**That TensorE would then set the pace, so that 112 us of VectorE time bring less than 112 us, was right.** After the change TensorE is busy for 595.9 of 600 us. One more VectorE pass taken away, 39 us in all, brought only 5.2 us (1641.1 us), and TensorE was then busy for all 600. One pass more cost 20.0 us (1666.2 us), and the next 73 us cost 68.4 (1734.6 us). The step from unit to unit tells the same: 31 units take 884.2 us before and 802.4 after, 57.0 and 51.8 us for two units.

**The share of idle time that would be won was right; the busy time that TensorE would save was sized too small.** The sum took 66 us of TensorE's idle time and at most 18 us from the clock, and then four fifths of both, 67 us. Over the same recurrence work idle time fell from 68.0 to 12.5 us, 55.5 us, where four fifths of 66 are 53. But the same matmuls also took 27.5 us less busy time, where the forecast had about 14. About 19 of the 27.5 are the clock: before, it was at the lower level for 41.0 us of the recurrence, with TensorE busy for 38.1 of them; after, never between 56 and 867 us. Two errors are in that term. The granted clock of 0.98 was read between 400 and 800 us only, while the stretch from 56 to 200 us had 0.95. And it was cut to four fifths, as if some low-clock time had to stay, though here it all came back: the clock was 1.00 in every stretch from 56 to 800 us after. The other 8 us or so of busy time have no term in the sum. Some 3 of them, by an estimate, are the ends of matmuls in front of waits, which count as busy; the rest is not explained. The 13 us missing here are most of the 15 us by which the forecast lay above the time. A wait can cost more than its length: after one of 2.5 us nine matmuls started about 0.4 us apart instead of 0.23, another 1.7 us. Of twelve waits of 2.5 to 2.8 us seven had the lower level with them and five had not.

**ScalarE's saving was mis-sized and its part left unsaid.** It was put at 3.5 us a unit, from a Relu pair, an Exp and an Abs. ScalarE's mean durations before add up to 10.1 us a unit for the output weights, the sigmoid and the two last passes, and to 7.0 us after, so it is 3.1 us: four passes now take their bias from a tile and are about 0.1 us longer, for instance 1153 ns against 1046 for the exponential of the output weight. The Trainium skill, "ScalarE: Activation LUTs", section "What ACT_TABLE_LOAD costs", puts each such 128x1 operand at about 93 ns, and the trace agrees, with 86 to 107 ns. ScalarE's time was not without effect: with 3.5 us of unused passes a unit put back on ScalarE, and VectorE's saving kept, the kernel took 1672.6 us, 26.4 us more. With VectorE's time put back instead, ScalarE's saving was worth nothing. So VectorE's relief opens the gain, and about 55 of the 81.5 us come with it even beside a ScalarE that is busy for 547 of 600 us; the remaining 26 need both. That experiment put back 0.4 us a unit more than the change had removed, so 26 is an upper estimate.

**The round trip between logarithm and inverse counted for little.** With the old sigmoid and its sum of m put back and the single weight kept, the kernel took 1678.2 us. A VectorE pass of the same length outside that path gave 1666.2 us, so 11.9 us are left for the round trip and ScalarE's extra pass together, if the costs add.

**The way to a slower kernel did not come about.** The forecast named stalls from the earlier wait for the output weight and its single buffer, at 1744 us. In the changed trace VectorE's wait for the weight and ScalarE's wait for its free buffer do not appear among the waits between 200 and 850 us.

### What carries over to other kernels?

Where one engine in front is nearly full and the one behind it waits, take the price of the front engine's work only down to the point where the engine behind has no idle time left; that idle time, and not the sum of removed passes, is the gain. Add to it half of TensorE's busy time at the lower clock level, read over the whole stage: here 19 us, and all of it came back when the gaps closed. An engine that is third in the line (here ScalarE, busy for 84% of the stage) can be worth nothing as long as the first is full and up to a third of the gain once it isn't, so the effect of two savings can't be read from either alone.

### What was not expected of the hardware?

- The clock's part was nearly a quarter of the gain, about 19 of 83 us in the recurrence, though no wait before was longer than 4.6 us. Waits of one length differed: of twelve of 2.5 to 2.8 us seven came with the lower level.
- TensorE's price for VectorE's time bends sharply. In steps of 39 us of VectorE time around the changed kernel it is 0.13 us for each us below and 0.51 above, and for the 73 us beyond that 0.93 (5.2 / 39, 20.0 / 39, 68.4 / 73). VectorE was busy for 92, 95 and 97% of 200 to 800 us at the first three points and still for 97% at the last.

● ● ● ● ●

Task brief: Send back every entry precisely as given.

Exercise output:
**That TensorE would then set the pace, so that 112 us of VectorE time bring less than 112 us, was right.** After the change TensorE is busy for 595.9 of 600 us. One more VectorE pass taken away, 39 us in all, brought only 5.2 us (1641.1 us), and TensorE was then busy for all 600. One pass more cost 20.0 us (1666.2 us), and the next 73 us cost 68.4 (1734.6 us). The step from unit to unit tells the same: 31 units take 884.2 us before and 802.4 after, 57.0 and 51.8 us for two units.

**The share of idle time that would be won was right; the busy time that TensorE would save was sized too small.** The sum took 66 us of TensorE's idle time and at most 18 us from the clock, and then four fifths of both, 67 us. Over the same recurrence work idle time fell from 68.0 to 12.5 us, 55.5 us, where four fifths of 66 are 53. But the same matmuls also took 27.5 us less busy time, where the forecast had about 14. About 19 of the 27.5 are the clock: before, it was at the lower level for 41.0 us of the recurrence, with TensorE busy for 38.1 of them; after, never between 56 and 867 us. Two errors are in that term. The granted clock of 0.98 was read between 400 and 800 us only, while the stretch from 56 to 200 us had 0.95. And it was cut to four fifths, as if some low-clock time had to stay, though here it all came back: the clock was 1.00 in every stretch from 56 to 800 us after. The other 8 us or so of busy time have no term in the sum. Some 3 of them, by an estimate, are the ends of matmuls in front of waits, which count as busy; the rest is not explained. The 13 us missing here are most of the 15 us by which the forecast lay above the time. A wait can cost more than its length: after one of 2.5 us nine matmuls started about 0.4 us apart instead of 0.23, another 1.7 us. Of twelve waits of 2.5 to 2.8 us seven had the lower level with them and five had not.

**ScalarE's saving was mis-sized and its part left unsaid.** It was put at 3.5 us a unit, from a Relu pair, an Exp and an Abs. ScalarE's mean durations before add up to 10.1 us a unit for the output weights, the sigmoid and the two last passes, and to 7.0 us after, so it is 3.1 us: four passes now take their bias from a tile and are about 0.1 us longer, for instance 1153 ns against 1046 for the exponential of the output weight. The Trainium skill, "ScalarE: Activation LUTs", section "What ACT_TABLE_LOAD costs", puts each such 128x1 operand at about 93 ns, and the trace agrees, with 86 to 107 ns. ScalarE's time was not without effect: with 3.5 us of unused passes a unit put back on ScalarE, and VectorE's saving kept, the kernel took 1672.6 us, 26.4 us more. With VectorE's time put back instead, ScalarE's saving was worth nothing. So VectorE's relief opens the gain, and about 55 of the 81.5 us come with it even beside a ScalarE that is busy for 547 of 600 us; the remaining 26 need both. That experiment put back 0.4 us a unit more than the change had removed, so 26 is an upper estimate.

**The round trip between logarithm and inverse counted for little.** With the old sigmoid and its sum of m put back and the single weight kept, the kernel took 1678.2 us. A VectorE pass of the same length outside that path gave 1666.2 us, so 11.9 us are left for the round trip and ScalarE's extra pass together, if the costs add.

**The way to a slower kernel did not come about.** The forecast named stalls from the earlier wait for the output weight and its single buffer, at 1744 us. In the changed trace VectorE's wait for the weight and ScalarE's wait for its free buffer do not appear among the waits between 200 and 850 us.

### What carries over to other kernels?

Where one engine in front is nearly full and the one behind it waits, take the price of the front engine's work only down to the point where the engine behind has no idle time left; that idle time, and not the sum of removed passes, is the gain. Add to it half of TensorE's busy time at the lower clock level, read over the whole stage: here 19 us, and all of it came back when the gaps closed. An engine that is third in the line (here ScalarE, busy for 84% of the stage) can be worth nothing as long as the first is full and up to a third of the gain once it isn't, so the effect of two savings can't be read from either alone.

### What was not expected of the hardware?

- The clock's part was nearly a quarter of the gain, about 19 of 83 us in the recurrence, though no wait before was longer than 4.6 us. Waits of one length differed: of twelve of 2.5 to 2.8 us seven came with the lower level.
- TensorE's price for VectorE's time bends sharply. In steps of 39 us of VectorE time around the changed kernel it is 0.13 us for each us below and 0.51 above, and for the 73 us beyond that 0.93 (5.2 / 39, 20.0 / 39, 68.4 / 73). VectorE was busy for 92, 95 and 97% of 200 to 800 us at the first three points and still for 97% at the last.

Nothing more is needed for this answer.